At the State level, funding for the two-year-old Skills-based Training for Employment Promotion (STEP) program was cut from $1 million to $500,000 this year. A new initiative, Maryland Business Works, will apply $1 million of a federal incentive grant toward incumbent worker training. This program will provide a dollar-for-dollar match for training to businesses with 50 employees or less that are located in the State’s WIA regions. The program will not be targeted to low income workers.

The goal of this and other DLLR training programs is to move public assistance recipients “off of welfare and into a skilled job.”

Secretary Christopher McCabe described Maryland’s welfare reform strategy, saying that the goal of DHR was for public assistance recipients to “independently support themselves.” Workforce development is an essential part of achieving this goal, and requires flexibility at the local level and partnerships with nonprofit organizations.

DHR manages the Family Investment Administration (FIA), which was established in 1995 to assist Temporary Cash Assistance (TCA) recipients in finding work and other services at local Department of Social Services (DSS) offices. Under FIA guidelines, each local DSS office was instructed to develop family investment plans for public assistance recipients to move to self-sufficiency. Consequently, each local DSS branch implements a different strategy to best serve families within its region. Kevin Maguire is the new executive director of FIA.

Families have both rights and responsibilities in the public assistance process. For example, they have the right to receive fair and equal treatment and to receive responses within 30 days of applying for assistance. Recipient responsibilities include pursuing child support, seeking employment and/or participating in allowable work activities, and achieving self-sufficiency prior to the five-year time limit on public assistance.

DHR hopes to achieve a “one-stop shopping” system in which recipients can access Food Stamps, TCA, medical assistance, and other types of assistance at one location with a minimum of bureaucratic barriers.

Secretary McCabe cited the “tremendous success” of the federal Temporary Assistance for Needy Families (TANF, commonly known as welfare reform) program in reducing welfare caseloads and moving recipients into employment. Still, a “change of culture” in the administration of public assistance is required to address recipients’ barriers to employment.

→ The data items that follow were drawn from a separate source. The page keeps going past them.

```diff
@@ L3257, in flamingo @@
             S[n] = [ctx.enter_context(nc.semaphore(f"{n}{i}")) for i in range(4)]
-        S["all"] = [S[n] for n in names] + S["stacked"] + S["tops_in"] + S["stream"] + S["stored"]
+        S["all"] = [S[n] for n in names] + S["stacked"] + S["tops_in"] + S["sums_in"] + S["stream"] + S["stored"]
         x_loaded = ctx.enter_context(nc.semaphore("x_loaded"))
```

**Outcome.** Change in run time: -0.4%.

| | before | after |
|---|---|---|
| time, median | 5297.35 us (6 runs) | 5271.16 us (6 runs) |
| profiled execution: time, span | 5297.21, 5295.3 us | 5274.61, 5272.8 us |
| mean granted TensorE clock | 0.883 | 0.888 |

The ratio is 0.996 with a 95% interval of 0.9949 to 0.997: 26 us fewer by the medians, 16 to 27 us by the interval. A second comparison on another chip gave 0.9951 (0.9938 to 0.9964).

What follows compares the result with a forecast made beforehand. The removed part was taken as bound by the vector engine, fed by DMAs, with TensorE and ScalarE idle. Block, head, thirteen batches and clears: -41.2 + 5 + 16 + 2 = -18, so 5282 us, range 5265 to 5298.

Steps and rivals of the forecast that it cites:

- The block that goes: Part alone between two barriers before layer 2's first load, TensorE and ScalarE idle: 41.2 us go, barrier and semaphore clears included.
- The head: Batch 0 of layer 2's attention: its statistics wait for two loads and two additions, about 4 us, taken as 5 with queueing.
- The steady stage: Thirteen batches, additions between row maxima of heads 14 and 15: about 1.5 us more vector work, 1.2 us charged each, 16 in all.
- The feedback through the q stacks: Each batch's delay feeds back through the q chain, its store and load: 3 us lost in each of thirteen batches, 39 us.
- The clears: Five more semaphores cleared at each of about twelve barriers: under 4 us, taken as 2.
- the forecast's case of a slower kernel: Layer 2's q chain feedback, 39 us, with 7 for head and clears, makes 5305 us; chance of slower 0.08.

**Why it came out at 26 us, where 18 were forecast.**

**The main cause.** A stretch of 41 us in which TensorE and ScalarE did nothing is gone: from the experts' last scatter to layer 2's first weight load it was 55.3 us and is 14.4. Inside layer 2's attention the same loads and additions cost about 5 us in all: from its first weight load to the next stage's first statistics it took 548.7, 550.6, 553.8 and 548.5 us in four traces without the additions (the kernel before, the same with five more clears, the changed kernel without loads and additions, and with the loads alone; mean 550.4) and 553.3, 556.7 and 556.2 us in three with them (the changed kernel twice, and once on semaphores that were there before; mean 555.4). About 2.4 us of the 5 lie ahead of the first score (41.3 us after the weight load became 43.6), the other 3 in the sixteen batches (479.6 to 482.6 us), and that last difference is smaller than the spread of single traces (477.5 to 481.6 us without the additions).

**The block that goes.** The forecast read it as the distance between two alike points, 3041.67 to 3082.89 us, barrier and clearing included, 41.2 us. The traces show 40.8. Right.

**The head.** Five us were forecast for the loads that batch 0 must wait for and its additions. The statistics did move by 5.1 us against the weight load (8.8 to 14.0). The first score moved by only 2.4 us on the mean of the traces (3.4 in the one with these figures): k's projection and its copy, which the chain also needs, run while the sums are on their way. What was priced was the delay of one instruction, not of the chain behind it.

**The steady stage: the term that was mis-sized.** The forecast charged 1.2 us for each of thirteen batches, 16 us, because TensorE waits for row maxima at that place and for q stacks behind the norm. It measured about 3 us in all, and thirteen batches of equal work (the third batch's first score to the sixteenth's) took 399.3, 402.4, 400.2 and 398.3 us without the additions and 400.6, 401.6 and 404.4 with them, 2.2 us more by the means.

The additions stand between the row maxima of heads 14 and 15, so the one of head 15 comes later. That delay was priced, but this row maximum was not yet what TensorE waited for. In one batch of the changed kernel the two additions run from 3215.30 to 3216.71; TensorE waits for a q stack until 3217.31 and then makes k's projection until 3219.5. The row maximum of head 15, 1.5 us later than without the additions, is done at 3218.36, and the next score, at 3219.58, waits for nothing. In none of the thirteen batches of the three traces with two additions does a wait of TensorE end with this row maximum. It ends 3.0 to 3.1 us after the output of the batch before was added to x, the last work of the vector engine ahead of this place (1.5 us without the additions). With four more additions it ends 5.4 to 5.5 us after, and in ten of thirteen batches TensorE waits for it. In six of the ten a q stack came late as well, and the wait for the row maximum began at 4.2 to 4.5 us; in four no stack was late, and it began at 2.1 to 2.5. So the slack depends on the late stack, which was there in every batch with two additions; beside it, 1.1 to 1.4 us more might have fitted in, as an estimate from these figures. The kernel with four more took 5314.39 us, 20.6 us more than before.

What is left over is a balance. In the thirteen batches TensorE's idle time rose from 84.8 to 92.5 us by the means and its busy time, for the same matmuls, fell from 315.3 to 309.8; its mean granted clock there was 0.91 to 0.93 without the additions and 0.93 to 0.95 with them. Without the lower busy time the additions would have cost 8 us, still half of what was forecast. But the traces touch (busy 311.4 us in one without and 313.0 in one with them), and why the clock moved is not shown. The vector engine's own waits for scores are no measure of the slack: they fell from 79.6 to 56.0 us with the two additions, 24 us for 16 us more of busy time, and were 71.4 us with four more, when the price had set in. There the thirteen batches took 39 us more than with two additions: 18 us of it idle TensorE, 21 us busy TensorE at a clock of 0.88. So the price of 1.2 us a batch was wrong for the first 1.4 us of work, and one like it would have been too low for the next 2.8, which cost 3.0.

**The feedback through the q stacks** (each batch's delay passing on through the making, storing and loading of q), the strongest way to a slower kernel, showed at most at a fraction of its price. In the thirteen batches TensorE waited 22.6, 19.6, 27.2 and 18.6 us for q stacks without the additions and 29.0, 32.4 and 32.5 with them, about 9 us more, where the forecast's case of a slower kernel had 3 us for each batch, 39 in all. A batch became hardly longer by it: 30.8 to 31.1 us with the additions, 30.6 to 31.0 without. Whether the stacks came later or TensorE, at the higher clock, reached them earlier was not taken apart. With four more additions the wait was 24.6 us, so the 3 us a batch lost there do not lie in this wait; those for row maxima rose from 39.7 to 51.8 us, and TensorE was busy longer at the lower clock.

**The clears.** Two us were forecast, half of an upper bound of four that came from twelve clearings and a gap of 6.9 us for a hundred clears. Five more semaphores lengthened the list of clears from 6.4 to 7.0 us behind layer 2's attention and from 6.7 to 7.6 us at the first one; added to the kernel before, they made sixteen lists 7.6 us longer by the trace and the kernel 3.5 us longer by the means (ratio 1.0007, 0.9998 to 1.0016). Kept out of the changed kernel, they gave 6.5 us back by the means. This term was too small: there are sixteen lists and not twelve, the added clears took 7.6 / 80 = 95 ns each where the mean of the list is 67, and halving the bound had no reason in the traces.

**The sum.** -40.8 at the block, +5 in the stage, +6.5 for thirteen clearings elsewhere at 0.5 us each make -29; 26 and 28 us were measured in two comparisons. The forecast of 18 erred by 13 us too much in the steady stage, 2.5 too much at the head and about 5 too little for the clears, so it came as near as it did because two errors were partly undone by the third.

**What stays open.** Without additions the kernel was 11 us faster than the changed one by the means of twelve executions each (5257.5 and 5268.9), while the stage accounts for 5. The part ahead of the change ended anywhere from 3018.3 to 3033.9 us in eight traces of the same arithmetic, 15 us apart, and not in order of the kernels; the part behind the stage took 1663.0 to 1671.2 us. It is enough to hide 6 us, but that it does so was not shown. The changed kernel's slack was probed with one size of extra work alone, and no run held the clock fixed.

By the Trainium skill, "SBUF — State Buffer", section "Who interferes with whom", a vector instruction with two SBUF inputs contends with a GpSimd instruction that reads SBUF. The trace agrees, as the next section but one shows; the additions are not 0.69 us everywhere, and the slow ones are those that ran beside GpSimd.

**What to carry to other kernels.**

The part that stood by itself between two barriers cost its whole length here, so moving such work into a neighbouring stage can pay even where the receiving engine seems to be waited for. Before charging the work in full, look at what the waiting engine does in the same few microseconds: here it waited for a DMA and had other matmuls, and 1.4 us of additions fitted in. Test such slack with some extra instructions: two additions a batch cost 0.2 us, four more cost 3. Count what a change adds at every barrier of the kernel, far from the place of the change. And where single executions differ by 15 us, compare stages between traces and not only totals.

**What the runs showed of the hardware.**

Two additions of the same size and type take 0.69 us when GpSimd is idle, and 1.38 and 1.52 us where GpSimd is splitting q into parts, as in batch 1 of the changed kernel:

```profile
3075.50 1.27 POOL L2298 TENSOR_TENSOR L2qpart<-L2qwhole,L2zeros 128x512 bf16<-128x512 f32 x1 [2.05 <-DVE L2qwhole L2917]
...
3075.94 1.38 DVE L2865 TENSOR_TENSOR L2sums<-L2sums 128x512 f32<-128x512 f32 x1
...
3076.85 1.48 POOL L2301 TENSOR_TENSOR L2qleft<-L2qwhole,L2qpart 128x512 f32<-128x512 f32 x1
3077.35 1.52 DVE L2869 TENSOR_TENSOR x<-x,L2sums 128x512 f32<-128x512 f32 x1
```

Regarding childcare, Secretary McCabe said that “there is no evidence” to indicate that parents are dropping out of the workforce because they are unable to find adequate care for their children. He attributed the long waiting list that currently exists for childcare services to the $21 million deficit in the Purchase of Care Program.

One of the goals of the Ehrlich administration is “universal engagement” of public assistance recipients in work or work activities so that “no TCA customer is left behind.”